# [Available data]
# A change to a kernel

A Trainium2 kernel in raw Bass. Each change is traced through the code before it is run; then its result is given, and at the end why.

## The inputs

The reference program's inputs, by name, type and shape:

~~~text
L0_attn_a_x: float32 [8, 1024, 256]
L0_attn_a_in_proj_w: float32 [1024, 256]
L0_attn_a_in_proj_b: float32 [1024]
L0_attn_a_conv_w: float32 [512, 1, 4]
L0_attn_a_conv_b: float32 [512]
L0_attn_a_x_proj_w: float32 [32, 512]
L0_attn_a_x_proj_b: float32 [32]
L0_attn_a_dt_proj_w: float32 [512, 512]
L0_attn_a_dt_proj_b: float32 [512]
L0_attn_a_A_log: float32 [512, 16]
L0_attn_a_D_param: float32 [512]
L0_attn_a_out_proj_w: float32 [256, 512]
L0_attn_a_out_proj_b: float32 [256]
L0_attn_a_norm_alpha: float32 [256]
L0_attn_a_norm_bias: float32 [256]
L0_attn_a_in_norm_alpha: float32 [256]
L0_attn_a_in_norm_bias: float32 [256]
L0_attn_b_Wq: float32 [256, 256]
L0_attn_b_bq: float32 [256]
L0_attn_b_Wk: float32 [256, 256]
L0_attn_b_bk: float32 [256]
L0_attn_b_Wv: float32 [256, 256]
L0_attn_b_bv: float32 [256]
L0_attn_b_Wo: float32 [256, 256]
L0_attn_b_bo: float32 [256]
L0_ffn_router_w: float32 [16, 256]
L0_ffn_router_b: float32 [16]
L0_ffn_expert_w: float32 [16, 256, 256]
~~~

# [Exercise requirements]
Could you write out, exactly as given, the lines from the one holding "L0_attn_b_Wo: float32 [256, 256]" through the end of the listing, and nothing else?

# [Task result]
L0_attn_b_Wo: float32 [256, 256]
L0_attn_b_bo: float32 [256]
L0_ffn_router_w: float32 [16, 256]
L0_ffn_router_b: float32 [16]
L0_ffn_expert_w: float32 [16, 256, 256]
~~~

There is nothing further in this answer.